▶ [WHAT THIS TASK INVOLVES]: Write out exactly the lines from the start of the entries through the one that contains "## The edit", including both.

▶ [RECORDS SHOWN]:
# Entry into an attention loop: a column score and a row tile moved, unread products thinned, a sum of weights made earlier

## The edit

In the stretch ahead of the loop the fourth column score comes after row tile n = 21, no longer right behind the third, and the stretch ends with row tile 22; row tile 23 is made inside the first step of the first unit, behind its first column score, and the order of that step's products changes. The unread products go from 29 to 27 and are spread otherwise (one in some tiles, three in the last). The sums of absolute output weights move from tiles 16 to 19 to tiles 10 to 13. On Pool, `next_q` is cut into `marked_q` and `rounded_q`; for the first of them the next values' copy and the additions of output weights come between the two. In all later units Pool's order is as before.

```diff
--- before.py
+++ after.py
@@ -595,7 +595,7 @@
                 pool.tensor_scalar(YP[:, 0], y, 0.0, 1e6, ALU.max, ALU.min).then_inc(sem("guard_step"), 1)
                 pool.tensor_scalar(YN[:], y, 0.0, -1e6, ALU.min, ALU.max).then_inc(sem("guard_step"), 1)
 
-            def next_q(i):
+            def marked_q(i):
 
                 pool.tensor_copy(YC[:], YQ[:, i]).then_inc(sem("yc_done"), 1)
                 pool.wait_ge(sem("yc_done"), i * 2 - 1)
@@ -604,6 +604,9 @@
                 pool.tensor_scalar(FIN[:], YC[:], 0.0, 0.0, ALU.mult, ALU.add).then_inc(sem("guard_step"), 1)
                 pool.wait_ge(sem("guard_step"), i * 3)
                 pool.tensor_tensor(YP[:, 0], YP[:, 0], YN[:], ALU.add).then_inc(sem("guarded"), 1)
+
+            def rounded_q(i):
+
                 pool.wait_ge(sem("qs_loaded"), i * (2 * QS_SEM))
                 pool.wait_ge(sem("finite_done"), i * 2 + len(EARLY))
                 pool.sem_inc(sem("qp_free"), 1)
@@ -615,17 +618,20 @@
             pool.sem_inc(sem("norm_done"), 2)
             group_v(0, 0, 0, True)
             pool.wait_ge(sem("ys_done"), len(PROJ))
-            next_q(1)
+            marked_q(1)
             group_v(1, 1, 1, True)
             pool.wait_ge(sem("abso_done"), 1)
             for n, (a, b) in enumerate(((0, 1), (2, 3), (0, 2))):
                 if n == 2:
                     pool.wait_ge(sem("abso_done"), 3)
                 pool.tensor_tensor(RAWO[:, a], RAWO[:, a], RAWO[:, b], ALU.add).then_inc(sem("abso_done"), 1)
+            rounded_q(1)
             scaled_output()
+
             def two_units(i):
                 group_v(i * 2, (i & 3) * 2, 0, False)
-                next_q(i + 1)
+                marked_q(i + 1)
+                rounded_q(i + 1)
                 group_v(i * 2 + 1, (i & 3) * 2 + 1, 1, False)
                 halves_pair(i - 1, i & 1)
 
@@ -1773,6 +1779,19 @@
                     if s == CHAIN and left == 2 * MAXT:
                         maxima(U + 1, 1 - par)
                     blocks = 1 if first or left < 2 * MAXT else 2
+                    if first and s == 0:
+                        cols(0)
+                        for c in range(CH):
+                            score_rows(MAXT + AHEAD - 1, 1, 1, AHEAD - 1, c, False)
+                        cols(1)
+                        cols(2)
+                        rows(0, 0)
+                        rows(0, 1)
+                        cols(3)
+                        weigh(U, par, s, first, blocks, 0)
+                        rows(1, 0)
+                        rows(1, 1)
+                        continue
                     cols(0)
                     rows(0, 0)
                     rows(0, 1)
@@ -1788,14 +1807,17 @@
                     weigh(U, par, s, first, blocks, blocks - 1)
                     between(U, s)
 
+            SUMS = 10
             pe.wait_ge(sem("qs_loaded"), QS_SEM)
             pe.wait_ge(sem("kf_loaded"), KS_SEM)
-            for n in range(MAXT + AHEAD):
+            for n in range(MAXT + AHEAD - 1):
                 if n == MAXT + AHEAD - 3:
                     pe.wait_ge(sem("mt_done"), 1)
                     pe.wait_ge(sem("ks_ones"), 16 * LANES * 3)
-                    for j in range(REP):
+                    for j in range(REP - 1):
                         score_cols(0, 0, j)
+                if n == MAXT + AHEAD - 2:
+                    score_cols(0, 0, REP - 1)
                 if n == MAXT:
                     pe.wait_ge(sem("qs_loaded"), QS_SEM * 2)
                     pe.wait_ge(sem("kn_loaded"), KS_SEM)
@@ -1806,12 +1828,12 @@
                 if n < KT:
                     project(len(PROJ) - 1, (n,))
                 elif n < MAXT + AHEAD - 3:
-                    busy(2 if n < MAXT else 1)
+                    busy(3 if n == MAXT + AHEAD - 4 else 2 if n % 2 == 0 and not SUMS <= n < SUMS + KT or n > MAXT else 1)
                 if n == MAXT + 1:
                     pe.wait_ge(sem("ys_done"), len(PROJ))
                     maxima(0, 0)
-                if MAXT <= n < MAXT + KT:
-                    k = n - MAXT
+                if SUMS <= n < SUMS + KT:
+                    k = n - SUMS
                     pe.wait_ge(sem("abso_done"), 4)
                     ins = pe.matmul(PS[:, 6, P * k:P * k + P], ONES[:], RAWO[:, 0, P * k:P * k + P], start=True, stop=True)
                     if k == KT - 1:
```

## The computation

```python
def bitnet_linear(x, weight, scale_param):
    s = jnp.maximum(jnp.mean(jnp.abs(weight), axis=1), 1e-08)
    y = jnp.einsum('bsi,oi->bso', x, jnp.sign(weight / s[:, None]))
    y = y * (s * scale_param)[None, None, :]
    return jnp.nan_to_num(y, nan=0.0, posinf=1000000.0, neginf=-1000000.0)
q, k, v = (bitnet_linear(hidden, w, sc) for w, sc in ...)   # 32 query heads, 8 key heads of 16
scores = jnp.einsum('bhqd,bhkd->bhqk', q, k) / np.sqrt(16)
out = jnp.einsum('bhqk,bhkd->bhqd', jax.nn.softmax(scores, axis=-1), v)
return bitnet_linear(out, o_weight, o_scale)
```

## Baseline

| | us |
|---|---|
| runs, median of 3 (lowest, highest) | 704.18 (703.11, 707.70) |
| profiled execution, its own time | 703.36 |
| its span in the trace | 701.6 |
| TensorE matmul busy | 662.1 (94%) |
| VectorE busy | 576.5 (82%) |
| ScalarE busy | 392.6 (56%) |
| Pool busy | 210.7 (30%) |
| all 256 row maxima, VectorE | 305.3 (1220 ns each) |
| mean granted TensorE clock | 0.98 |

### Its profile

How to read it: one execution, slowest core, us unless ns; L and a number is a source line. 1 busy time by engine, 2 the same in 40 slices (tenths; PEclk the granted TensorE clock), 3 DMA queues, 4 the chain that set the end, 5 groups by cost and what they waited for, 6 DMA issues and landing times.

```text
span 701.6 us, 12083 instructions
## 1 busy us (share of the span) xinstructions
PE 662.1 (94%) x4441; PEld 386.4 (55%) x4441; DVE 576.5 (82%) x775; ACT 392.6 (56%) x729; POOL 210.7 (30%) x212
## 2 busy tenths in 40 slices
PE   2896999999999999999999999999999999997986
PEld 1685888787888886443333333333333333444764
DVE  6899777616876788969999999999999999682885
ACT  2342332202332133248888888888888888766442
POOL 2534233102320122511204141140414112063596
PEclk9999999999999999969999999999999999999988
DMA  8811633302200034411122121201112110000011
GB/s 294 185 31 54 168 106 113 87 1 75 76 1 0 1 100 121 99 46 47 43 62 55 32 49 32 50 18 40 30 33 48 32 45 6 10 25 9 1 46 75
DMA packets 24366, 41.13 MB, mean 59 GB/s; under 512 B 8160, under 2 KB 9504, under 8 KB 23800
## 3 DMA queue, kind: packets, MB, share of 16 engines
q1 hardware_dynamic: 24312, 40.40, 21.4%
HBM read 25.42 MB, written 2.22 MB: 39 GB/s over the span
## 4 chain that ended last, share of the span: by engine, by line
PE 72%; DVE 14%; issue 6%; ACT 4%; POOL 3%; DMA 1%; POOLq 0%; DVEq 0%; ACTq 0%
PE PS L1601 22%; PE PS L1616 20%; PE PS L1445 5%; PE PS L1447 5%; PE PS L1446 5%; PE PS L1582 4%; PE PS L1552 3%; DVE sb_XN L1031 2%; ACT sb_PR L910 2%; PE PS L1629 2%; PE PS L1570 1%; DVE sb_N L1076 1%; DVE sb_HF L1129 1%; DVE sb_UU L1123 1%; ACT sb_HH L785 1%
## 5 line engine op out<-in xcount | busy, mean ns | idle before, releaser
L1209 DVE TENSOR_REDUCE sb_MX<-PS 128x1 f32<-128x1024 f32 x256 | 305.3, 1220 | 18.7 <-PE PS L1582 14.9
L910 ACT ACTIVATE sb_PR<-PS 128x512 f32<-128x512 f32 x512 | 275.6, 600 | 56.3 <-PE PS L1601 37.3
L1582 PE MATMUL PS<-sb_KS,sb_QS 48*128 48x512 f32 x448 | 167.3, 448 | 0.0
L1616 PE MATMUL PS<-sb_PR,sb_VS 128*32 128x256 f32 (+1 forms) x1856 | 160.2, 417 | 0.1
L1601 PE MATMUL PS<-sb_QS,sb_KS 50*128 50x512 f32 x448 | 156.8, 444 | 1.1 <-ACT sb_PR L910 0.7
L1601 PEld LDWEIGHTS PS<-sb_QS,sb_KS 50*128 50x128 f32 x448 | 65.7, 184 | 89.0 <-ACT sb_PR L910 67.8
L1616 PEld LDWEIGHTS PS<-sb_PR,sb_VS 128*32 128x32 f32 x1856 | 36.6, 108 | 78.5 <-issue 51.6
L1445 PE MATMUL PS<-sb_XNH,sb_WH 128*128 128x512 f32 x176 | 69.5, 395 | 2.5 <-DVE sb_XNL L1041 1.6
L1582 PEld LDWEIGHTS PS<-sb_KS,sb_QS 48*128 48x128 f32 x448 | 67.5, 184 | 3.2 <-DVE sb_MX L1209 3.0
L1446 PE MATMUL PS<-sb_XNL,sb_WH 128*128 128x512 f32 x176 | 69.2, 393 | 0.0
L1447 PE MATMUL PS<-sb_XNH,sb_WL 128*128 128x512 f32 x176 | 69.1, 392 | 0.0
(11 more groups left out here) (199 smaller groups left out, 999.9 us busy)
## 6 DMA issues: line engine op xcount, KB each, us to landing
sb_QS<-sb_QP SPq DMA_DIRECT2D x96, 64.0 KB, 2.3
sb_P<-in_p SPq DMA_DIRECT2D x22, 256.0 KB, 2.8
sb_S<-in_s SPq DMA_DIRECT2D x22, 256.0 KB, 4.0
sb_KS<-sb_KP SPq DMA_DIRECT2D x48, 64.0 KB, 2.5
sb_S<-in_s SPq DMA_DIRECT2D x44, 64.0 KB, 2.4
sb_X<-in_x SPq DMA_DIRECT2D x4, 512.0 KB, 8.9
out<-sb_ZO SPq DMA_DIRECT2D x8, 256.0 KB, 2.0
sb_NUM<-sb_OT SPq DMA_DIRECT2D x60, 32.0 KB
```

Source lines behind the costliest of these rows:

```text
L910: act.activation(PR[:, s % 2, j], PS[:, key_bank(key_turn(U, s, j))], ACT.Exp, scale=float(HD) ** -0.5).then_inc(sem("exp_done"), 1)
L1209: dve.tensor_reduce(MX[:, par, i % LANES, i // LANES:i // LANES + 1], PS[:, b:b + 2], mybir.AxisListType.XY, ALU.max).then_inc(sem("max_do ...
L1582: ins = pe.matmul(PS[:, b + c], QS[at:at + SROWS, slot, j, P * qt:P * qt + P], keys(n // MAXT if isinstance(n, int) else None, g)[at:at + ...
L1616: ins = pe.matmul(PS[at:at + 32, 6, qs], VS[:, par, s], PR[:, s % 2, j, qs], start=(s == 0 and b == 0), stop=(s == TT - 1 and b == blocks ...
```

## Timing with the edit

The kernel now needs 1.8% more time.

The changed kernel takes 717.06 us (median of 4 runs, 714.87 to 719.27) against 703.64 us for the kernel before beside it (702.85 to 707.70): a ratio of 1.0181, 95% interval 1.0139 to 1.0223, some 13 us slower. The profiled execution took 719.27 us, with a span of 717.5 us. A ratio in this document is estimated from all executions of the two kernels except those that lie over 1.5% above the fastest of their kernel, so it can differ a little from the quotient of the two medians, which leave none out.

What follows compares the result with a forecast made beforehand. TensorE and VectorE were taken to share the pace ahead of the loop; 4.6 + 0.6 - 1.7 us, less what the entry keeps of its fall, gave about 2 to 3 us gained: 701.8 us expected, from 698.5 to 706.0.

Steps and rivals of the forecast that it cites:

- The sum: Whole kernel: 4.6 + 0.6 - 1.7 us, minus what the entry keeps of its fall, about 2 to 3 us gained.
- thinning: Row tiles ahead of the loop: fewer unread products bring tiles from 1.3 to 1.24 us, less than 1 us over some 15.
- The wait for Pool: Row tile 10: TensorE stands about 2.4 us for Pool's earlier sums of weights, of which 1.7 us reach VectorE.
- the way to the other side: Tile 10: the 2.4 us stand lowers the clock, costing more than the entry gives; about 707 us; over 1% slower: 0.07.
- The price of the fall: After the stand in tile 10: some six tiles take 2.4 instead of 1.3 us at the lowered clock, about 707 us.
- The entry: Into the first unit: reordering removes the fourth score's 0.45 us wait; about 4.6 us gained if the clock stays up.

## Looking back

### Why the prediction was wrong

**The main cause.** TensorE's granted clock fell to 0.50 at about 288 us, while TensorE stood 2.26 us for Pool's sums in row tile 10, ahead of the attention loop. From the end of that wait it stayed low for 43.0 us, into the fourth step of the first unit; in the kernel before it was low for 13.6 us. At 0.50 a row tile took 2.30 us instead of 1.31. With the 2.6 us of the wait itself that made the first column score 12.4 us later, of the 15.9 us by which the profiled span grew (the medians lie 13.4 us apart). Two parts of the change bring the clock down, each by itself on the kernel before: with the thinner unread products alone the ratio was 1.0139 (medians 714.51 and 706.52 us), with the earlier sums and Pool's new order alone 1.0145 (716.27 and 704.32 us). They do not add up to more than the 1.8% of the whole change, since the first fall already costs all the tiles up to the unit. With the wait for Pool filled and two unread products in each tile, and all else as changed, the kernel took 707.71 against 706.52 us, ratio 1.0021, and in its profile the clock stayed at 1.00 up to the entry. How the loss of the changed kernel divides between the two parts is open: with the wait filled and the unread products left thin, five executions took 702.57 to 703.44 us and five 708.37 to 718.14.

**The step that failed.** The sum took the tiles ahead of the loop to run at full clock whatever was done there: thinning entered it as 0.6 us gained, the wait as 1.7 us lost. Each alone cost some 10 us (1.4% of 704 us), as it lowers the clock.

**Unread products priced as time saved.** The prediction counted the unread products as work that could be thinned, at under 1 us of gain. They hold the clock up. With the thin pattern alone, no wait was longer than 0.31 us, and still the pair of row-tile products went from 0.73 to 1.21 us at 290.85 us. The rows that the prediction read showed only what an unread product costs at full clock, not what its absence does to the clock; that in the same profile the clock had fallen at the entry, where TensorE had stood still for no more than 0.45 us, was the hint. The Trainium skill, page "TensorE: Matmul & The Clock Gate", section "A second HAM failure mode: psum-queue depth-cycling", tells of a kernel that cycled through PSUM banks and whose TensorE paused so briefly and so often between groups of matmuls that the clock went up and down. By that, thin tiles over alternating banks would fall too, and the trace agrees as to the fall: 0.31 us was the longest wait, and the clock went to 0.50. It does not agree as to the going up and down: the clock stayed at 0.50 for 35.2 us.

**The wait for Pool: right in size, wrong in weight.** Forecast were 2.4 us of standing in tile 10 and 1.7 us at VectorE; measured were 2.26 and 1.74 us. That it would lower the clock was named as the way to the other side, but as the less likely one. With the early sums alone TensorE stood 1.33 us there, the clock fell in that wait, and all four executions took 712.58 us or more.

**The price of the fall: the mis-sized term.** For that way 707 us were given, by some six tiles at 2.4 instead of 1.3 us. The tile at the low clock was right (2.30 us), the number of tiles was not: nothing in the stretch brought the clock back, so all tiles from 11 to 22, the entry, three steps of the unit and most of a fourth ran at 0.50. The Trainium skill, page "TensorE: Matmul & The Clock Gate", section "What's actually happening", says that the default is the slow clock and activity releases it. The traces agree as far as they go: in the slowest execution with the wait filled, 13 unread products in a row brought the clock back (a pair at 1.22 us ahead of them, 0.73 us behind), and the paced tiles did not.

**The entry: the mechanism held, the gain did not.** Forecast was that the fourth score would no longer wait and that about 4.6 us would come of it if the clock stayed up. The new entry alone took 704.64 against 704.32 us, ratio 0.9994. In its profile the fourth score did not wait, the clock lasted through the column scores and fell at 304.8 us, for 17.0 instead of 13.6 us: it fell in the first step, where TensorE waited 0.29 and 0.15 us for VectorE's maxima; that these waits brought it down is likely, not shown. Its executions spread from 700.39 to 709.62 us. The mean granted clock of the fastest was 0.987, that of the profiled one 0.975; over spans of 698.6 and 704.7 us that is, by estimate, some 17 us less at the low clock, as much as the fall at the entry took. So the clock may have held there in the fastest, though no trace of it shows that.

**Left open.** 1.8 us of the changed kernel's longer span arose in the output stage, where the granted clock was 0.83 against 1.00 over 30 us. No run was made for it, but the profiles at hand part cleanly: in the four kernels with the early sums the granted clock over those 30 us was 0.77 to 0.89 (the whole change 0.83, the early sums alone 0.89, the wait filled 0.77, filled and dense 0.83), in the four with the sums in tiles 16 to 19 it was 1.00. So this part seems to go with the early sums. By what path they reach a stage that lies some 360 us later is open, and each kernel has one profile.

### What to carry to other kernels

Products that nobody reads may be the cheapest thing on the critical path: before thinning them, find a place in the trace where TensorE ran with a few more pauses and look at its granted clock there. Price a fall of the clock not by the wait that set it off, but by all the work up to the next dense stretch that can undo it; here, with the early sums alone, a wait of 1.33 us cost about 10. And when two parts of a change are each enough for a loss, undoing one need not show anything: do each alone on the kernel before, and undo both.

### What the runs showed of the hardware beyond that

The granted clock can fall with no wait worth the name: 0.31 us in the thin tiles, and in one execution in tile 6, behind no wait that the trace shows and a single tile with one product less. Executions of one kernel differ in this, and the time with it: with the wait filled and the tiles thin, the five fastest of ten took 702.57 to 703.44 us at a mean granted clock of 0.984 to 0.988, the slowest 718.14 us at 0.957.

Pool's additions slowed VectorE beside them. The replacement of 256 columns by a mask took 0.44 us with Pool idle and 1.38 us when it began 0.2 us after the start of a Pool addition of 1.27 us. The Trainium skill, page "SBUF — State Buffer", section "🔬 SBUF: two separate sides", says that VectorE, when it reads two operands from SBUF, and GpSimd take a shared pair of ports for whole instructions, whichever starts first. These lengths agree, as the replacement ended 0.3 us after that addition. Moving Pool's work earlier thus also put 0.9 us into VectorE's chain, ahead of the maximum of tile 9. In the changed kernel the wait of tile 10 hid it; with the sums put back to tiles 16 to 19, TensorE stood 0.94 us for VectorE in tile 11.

▶ [TASK ANSWER]:
# Entry into an attention loop: a column score and a row tile moved, unread products thinned, a sum of weights made earlier

## The edit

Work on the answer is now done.